23 Ağustos 2012 Perşembe

Ayhan Sürmen Serender - Sürmene / Trabzon

Genelde organizasyon işlerindeki çok başarılıyımdır ama son 5 senedir yaz tatili organizasyonlarında bu başarımı ortaya koyamıyorum. Çıkan binbir türlü aksilikten ötürü yaz tatili benim için Ankara'da havuza girmekten öteye gidemiyor.
Bu sene, bu kem talihimi yenip, bayram için bir plan yaptım. Hedefim, güney sahilleri değil, bilakis aksine soğuk Karadeniz yaylaları oldu. Baba tarafı Trabzon'lu, anne tarafı Rize'li olmam da bu planı bir hayli kolaylaştırdı.
Bayramın ilk günü sabah, arabayla yola koyulduk. Saat 09:00 civarında Trabzon'a gelmiştik. Tabi yolda verdiğimiz mola haricinde pek birşey yeme fırsatı bulamadık. Hazır Trabzon'dayken, Akçaabat köftesi yemeyi düşündük ama bayram vesilesiyle henüz açmadıklarını iletince biraz üzüldük. Yolumuza devam ederken, Sürmene'de gözümüze, "Serender" takıldı. Ankara'lılar, Serender'in Bahçelievler'de ve Öveçler'deki şubelerinden hatırlayacaklardır. Bize de tanıdık bir isim ve manzarası da gayet güzel olduğundan burada kahvaltı yapmak için durduk.

Serender  - Sürmene

Güzel döşenmiş, hoş bir ortamla karşılaştık.
Gittiğimizde pazar günüydü, ve açık büfe kahvaltı servisi vardı. Açık büfe kahvaltıyı pek sevmediğimizden, biz peynirli pide("peynirli" demeniz kafi), kuymak, tereyağı ve bal sipariş verdik.
Zaten o saatte pek kalabalık olmadığından, siparişlerimiz gayet çabuk geldi.
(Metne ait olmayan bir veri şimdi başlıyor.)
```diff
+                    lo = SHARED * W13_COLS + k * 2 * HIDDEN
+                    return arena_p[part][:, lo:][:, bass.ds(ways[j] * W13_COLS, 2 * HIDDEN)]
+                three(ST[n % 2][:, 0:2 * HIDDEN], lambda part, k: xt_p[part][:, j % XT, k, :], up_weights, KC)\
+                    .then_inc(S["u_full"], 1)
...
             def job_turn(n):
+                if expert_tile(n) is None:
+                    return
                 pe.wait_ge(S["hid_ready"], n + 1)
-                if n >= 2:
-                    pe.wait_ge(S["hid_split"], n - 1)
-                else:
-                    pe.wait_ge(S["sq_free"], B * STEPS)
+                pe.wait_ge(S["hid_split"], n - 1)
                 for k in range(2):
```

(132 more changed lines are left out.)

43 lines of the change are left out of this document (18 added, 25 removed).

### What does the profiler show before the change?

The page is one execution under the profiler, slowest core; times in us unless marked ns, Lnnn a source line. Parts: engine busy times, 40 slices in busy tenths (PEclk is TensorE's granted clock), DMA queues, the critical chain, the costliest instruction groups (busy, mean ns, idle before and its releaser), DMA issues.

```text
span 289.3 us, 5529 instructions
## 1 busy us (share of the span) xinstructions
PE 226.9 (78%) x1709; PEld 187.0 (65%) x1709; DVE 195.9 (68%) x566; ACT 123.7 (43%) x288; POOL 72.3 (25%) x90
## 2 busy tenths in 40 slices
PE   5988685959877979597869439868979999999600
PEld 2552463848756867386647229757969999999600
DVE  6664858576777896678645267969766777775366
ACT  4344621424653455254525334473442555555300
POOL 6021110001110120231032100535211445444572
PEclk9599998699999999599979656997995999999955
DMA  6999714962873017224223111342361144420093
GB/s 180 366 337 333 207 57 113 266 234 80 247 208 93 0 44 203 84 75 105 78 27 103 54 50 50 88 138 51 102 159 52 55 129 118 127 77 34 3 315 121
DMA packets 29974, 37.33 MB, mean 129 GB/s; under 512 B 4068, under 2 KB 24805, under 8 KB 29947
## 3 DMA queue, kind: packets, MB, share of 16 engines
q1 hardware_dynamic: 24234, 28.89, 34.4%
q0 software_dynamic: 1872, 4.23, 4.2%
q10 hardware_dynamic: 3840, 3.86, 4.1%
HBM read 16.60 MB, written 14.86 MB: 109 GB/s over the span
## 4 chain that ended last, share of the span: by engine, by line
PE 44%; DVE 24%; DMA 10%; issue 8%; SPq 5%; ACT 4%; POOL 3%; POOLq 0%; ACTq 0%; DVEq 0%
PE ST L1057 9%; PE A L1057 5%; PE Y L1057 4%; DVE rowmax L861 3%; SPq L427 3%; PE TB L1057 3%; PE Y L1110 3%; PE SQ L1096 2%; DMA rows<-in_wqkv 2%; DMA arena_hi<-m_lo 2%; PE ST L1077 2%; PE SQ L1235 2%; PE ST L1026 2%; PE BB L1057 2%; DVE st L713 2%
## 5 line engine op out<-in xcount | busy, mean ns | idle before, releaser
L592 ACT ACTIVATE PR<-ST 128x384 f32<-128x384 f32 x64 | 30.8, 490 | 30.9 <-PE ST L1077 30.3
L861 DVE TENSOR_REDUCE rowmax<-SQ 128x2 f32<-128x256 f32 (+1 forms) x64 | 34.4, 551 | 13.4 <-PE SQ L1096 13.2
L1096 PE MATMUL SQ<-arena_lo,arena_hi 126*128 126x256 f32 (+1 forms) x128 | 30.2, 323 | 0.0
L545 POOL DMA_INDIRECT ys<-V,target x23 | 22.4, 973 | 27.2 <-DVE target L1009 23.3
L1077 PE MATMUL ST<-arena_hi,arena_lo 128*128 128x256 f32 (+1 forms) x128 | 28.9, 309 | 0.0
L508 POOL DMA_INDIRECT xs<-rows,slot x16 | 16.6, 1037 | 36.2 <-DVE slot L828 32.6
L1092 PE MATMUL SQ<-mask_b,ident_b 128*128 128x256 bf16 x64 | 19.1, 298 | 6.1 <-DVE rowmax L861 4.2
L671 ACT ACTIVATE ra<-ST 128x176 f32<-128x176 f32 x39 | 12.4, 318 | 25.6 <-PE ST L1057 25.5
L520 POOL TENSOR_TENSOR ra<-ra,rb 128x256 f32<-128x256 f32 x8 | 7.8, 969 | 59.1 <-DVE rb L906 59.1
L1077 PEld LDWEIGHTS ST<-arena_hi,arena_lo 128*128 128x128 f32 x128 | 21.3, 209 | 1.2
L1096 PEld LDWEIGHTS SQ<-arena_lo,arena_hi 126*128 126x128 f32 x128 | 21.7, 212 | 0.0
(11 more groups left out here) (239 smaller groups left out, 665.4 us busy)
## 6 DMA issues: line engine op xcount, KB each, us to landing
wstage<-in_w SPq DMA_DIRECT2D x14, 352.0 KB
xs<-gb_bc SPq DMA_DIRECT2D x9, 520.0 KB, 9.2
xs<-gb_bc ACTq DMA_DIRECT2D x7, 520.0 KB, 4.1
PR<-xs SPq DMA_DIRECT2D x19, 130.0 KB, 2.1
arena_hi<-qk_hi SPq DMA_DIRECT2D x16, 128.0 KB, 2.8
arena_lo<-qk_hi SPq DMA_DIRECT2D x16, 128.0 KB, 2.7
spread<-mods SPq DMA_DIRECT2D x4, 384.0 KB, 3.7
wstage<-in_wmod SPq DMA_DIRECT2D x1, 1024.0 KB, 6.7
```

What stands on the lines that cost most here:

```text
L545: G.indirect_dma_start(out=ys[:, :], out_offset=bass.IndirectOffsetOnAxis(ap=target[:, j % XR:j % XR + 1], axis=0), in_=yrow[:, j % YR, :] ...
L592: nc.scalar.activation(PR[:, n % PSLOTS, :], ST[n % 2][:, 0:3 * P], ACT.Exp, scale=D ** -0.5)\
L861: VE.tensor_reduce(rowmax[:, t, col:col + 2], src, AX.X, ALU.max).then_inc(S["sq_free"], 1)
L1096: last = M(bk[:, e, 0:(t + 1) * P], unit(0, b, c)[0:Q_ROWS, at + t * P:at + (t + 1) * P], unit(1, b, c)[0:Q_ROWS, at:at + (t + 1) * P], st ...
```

Serender'in manzarası (öndeki yol sahil yolu)
Öncelikle kavun karpuz ikramı geldi.
Karpuz Kavun ikramı
Kavun masaya konduğu anda müthiş kokusunu alıyorsunuz. Tadı da kokusundan anlaşılacağı üzere bal gibi.
Karpuz da hayli diriydi.

Kuymak
Kuymak ve muhlama sürekli karıştırılır. Kuymak, Trabzon'a, Muhlama da Rize'ye aittir. İkisinin de temel içerikleri aynıdır; peynir ve tereyağı. Kuymak'a mısır unu da katılır, ondan dolayı daha kıvamlı bir hal alır. Muhlama, sadece peynir ve tereyağından oluşur. Dolayısıyla, nispeten biraz daha ağır olur. Kuymak ve muhlama, geldiği an hemen yenmelidir. Soğudukça tadı kaçar, ilk geldiği gibi bir keyif alamazsınız. Öyle çatalla kaşıkla girişmeye de gerek yok, ekmeğinizi, pidenizi alın, tabir-i caizse, banın :)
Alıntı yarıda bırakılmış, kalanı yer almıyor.